ZOA President Morton A. Klein, who is himself a statistician, having worked for many years with two-time Nobel Laureate Dr. Linus Pauling at the Linus Pauling Institute of Science and Medicine, explained that, “In addition to the previous comments made by the professors, one must also understand that option #1 in the ADL poll was so extreme and untrue that few people (in fact, only12%), even those against the Gaza Withdrawal Plan could or would choose it. Even those opposing the Plan likely don’t believe option #1 that “Israel is forced to leave Gaza because it couldn’t curb terror.”
If, in fact, not being able to curb terror is the reason Israel is leaving Gaza, it would also be leaving Tel Aviv, Gilo, Netanya, Kfar Saba, Sderot and Jerusalem where Palestinian Arab terror has been rampant. It is also important to note that Israel has done a relatively good job protecting the Jews of Gaza. After all, 80% of all Israelis killed by Palestinian Arab terror since September 2000 live within Israel’s ’67 borders, only 20% of those killed live outside these borders in Gaza, Judea or Samaria.
“Another factor in more people choosing option #2 (71% did) over #1 is that negative phrases and images like “capitulation to violence and terror” and “forced to leave” and “couldn’t curb terror,” are all in #1; while #2 has positive phrases and images like “bold step” and “advance the peace process.” These are strong phrases that will make #2 a more comfortable choice than #1.

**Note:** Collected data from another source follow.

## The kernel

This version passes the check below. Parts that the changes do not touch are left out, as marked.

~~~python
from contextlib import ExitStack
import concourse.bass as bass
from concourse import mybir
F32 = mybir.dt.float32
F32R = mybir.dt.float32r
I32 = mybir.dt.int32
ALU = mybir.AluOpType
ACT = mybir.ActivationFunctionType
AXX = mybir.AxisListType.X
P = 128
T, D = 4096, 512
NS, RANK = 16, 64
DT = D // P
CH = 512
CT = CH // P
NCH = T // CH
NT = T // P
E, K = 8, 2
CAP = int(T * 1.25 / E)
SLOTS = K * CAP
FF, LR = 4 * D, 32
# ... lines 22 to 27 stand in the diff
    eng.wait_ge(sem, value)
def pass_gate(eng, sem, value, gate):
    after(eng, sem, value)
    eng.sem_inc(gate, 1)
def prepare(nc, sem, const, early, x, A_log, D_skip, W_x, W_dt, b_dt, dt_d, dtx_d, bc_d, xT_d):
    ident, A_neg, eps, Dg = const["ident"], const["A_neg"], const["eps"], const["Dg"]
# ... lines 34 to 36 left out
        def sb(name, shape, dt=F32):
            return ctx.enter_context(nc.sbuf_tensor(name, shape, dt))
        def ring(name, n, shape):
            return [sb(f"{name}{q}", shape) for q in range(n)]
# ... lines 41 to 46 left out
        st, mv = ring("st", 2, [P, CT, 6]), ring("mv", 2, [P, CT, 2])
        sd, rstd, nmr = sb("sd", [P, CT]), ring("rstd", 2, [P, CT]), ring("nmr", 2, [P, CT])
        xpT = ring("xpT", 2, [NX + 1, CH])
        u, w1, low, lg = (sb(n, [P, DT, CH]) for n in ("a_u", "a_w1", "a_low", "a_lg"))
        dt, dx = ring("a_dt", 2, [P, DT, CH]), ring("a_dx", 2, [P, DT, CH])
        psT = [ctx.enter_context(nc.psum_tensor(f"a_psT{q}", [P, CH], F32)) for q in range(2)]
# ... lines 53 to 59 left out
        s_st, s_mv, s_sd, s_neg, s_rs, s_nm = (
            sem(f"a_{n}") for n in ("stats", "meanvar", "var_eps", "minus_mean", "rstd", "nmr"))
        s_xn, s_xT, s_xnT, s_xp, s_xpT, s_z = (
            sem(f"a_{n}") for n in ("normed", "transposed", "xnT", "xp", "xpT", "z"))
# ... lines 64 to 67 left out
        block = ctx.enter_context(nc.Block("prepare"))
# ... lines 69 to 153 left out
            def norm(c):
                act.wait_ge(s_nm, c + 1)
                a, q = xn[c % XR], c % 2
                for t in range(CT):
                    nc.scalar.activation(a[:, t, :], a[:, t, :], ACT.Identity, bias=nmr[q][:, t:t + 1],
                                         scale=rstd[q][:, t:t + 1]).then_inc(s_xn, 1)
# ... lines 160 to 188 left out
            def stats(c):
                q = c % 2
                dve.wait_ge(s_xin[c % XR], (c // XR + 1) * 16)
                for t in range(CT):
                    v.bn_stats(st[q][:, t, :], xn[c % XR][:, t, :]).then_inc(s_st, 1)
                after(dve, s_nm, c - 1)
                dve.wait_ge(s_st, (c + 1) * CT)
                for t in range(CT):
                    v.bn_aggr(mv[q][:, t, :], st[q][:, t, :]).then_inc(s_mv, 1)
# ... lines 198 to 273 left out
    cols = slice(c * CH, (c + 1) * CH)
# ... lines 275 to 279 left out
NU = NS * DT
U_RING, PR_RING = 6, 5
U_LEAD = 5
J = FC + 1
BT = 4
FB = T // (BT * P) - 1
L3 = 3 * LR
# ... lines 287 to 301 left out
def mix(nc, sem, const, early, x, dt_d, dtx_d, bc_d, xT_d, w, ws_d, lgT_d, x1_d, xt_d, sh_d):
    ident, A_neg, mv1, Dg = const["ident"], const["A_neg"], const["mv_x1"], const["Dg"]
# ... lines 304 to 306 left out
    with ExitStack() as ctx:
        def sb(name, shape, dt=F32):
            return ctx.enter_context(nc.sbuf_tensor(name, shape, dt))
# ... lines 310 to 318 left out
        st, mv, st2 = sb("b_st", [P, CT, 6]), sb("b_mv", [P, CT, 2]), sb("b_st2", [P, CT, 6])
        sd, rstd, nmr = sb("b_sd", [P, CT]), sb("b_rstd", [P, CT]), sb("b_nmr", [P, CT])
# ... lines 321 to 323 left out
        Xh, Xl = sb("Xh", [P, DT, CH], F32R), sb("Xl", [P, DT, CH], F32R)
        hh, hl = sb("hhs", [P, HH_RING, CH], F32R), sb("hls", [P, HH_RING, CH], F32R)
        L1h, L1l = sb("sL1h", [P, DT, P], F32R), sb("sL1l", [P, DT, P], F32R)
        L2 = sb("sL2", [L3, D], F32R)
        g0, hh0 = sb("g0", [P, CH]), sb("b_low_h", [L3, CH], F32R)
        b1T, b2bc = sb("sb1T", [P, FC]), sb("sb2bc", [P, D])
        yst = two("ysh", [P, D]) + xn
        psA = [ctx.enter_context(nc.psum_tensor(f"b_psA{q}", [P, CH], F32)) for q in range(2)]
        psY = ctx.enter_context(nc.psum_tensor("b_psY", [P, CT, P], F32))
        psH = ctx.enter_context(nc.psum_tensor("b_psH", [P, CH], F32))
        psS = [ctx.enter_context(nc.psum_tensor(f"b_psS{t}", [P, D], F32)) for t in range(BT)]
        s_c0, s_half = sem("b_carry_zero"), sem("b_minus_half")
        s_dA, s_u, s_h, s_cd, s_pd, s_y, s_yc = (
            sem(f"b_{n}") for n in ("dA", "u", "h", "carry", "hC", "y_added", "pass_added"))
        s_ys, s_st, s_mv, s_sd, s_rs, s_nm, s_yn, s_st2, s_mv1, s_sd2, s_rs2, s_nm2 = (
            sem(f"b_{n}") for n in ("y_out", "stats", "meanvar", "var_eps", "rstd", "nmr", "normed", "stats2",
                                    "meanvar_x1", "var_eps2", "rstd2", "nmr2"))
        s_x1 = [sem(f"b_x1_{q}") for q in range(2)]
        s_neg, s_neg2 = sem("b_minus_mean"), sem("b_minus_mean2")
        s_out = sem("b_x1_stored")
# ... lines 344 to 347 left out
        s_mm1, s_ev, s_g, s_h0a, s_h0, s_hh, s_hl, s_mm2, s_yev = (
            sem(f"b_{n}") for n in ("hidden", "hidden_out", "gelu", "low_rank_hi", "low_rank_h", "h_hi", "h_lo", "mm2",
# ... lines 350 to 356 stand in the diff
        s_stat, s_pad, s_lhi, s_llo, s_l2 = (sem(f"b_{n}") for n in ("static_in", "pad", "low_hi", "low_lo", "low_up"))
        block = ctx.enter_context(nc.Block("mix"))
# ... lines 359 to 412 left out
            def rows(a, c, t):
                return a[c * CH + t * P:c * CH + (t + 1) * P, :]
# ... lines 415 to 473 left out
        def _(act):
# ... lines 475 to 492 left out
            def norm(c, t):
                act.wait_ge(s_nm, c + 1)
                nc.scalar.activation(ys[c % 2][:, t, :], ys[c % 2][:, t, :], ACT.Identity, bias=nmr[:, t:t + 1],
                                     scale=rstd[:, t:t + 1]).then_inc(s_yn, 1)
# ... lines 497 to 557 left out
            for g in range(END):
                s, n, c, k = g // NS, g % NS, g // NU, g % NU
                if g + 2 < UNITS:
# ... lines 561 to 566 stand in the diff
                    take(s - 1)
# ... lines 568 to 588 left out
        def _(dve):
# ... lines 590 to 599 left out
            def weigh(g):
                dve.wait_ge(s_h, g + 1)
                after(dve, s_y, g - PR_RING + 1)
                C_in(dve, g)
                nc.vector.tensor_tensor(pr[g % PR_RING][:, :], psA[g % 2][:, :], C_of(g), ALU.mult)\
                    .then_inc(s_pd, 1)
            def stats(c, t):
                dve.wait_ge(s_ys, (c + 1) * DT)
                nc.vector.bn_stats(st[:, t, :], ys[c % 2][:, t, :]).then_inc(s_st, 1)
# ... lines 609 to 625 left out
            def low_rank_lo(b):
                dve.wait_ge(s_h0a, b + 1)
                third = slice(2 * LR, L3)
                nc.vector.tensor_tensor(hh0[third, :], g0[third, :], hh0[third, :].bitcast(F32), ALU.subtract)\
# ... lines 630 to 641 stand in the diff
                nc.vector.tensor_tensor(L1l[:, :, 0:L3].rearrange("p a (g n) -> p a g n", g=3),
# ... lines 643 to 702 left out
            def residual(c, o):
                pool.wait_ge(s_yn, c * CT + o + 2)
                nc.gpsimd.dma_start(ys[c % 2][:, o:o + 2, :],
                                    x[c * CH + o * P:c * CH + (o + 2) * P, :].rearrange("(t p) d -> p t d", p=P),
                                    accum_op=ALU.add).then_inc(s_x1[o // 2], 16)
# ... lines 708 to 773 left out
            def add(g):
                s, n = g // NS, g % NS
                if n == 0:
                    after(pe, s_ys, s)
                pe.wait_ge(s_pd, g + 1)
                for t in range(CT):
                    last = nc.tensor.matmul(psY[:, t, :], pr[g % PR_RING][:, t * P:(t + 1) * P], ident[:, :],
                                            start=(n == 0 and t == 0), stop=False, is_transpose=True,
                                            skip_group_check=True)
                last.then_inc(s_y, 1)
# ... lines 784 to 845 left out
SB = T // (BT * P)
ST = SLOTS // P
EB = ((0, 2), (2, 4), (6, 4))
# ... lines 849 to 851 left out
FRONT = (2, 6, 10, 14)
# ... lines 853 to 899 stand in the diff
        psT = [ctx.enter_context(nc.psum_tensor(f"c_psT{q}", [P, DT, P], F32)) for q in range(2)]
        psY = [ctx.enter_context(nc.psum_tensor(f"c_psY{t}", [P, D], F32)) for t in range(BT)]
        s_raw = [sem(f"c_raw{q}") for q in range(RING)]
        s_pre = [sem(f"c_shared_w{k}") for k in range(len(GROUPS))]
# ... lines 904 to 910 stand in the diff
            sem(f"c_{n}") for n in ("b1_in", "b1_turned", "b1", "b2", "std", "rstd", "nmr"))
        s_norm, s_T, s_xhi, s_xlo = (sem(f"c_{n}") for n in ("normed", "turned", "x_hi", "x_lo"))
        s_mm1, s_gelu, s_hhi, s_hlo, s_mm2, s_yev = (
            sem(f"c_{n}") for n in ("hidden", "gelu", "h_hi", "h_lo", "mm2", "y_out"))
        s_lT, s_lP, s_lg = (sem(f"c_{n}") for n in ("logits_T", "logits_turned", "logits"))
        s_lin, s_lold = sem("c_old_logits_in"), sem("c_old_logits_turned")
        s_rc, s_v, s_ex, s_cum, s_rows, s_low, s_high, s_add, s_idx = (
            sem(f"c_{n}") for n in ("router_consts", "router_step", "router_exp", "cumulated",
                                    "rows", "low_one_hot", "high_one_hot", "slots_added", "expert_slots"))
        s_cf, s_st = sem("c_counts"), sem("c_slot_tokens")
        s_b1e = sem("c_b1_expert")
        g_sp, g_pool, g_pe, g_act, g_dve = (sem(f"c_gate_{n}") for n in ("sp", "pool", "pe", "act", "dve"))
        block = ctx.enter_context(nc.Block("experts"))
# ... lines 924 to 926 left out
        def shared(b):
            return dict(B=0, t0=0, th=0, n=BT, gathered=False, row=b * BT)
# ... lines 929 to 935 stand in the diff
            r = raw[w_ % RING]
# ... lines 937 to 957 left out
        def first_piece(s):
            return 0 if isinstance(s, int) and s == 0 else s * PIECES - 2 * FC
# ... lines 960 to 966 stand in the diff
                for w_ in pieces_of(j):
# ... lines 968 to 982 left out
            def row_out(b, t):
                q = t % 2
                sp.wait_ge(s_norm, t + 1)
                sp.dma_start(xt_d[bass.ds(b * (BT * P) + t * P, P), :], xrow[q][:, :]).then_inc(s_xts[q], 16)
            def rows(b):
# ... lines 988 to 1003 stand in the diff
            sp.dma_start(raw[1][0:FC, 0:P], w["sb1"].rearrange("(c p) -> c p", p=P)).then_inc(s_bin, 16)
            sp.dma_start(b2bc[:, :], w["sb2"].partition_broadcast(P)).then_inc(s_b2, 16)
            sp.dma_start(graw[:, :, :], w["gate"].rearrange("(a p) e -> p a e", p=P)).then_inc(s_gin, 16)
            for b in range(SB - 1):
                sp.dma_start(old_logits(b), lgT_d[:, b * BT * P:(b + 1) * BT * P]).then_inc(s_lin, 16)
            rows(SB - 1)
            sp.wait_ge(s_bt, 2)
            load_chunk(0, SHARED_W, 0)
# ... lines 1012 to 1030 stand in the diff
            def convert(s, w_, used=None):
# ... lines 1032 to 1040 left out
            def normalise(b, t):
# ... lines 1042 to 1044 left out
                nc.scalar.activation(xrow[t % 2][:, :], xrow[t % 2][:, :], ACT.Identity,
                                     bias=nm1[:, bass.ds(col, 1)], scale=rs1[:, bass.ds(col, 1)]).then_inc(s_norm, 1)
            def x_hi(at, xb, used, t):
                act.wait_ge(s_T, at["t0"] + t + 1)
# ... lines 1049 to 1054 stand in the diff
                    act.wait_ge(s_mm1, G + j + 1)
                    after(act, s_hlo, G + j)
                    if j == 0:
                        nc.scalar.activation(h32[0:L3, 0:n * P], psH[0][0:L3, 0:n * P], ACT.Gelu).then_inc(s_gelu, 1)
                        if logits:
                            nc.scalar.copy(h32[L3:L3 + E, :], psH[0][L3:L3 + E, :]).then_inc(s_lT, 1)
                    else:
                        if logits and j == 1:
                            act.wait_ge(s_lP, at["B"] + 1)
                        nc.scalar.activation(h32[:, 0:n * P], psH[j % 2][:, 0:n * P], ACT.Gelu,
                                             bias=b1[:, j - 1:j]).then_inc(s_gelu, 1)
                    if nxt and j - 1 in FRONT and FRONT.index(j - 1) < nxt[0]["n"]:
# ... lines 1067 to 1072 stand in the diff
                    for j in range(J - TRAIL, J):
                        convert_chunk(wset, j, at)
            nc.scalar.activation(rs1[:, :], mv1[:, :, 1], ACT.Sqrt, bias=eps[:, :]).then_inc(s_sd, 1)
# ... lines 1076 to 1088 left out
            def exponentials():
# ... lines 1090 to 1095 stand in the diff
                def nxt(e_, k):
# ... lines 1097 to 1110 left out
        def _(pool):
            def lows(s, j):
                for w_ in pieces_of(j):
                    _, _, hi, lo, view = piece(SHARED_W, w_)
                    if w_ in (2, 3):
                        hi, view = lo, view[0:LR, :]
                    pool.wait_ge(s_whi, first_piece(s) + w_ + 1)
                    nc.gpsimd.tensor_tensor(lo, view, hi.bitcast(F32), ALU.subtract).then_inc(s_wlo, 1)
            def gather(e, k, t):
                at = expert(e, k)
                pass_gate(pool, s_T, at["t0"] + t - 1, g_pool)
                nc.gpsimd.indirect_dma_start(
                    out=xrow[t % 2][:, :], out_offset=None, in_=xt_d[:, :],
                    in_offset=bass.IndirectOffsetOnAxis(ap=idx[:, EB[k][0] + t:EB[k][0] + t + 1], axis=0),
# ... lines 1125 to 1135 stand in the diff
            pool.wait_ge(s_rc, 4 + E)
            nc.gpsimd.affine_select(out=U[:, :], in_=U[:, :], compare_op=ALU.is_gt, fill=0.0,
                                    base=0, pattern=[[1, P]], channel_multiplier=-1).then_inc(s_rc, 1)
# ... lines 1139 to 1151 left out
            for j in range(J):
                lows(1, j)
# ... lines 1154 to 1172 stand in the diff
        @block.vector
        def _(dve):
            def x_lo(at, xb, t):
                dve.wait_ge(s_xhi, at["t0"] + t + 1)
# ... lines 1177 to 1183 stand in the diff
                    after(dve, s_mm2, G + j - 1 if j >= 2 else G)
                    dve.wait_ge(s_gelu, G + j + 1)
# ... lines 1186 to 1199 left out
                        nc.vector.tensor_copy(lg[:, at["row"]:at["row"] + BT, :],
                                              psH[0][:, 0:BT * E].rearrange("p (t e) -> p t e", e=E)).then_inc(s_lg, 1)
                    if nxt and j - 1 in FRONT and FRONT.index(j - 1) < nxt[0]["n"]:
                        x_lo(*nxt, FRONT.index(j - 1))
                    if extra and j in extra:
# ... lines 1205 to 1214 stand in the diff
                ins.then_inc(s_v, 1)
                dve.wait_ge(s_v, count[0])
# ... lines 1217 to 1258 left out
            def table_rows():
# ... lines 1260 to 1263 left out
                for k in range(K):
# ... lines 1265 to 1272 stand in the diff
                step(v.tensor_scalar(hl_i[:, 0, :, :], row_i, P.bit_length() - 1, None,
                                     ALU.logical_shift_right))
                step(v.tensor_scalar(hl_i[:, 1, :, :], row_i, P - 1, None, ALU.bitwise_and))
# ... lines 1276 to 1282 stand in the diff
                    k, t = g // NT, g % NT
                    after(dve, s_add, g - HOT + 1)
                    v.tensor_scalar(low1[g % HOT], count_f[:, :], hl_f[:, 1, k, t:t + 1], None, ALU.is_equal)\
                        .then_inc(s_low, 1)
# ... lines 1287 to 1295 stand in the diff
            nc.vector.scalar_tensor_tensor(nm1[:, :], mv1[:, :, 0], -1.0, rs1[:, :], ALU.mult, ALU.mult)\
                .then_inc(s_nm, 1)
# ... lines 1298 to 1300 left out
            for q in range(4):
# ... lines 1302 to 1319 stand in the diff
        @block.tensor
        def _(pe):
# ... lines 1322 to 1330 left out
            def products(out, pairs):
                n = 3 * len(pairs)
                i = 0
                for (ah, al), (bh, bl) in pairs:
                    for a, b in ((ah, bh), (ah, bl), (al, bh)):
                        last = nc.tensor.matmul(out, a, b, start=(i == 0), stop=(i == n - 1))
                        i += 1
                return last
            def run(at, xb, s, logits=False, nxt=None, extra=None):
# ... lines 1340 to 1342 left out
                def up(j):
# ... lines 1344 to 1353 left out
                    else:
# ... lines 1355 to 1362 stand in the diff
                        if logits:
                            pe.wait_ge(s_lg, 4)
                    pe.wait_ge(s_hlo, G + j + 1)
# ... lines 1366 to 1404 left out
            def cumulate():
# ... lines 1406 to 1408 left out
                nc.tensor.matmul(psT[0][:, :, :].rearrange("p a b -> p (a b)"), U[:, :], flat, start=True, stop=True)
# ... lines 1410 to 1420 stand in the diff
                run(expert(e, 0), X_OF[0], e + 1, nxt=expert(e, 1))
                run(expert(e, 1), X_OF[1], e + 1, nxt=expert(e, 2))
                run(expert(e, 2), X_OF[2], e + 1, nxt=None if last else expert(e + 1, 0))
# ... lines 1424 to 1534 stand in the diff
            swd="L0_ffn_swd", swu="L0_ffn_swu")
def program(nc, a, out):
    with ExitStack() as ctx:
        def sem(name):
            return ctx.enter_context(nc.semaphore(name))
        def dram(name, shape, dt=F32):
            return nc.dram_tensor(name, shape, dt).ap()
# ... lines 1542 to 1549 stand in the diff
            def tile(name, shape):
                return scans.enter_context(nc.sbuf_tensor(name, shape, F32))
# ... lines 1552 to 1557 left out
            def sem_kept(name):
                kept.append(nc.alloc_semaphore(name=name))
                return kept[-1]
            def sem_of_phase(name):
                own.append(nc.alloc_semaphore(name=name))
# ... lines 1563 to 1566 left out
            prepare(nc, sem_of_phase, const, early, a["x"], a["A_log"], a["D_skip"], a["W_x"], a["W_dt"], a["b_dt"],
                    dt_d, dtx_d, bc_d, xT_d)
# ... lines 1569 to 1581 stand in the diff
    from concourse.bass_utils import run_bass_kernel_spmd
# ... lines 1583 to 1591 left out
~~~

“But what is most troubling about this poll is that it doesn’t even ask the question at hand, whether Americans approve or disapprove of the Gaza Plan. To more clearly show why ADL’s poll does not answer the critical question of whether Americans support this Plan, consider the following fictitious poll question:
“A man who needs money for his impoverished family has been offered $1000 by some gamblers to play Russian Roulette. After some soul searching he decides to play the game.
1. Is he doing it because he is afraid of the gamblers? Most people would probably say no.
2. Is his decision a “bold” one to help the financial condition of his family? Most people would probably say yes.”
“Yet, even if most people chose option #2 and only a minority chose #1, one could not state that most Americans support this man’s decision to play Russian Roulette. You would need a third question that directly asks “Is it a wise decision for this man to play Russian Roulette and do you support him doing it?” Likely, most people would say no to this question. In any event, you need option #3 to get the answer to the major question of whether this man should play Russian Roulette or not.”
ZOA President Morton A. Klein respectfully requests of ADL, “In light of the rigorous analysis performed by three distinguished statistical and mathematical scientists of the ADL poll, showing that ADL’s conclusion that most Americans support Israel’s Gaza Withdrawal Plan is invalid, the ZOA calls on Abe Foxman and ADL to stop promoting and disseminating their poll’s results and immediately issue a public retraction of their erroneous conclusion.”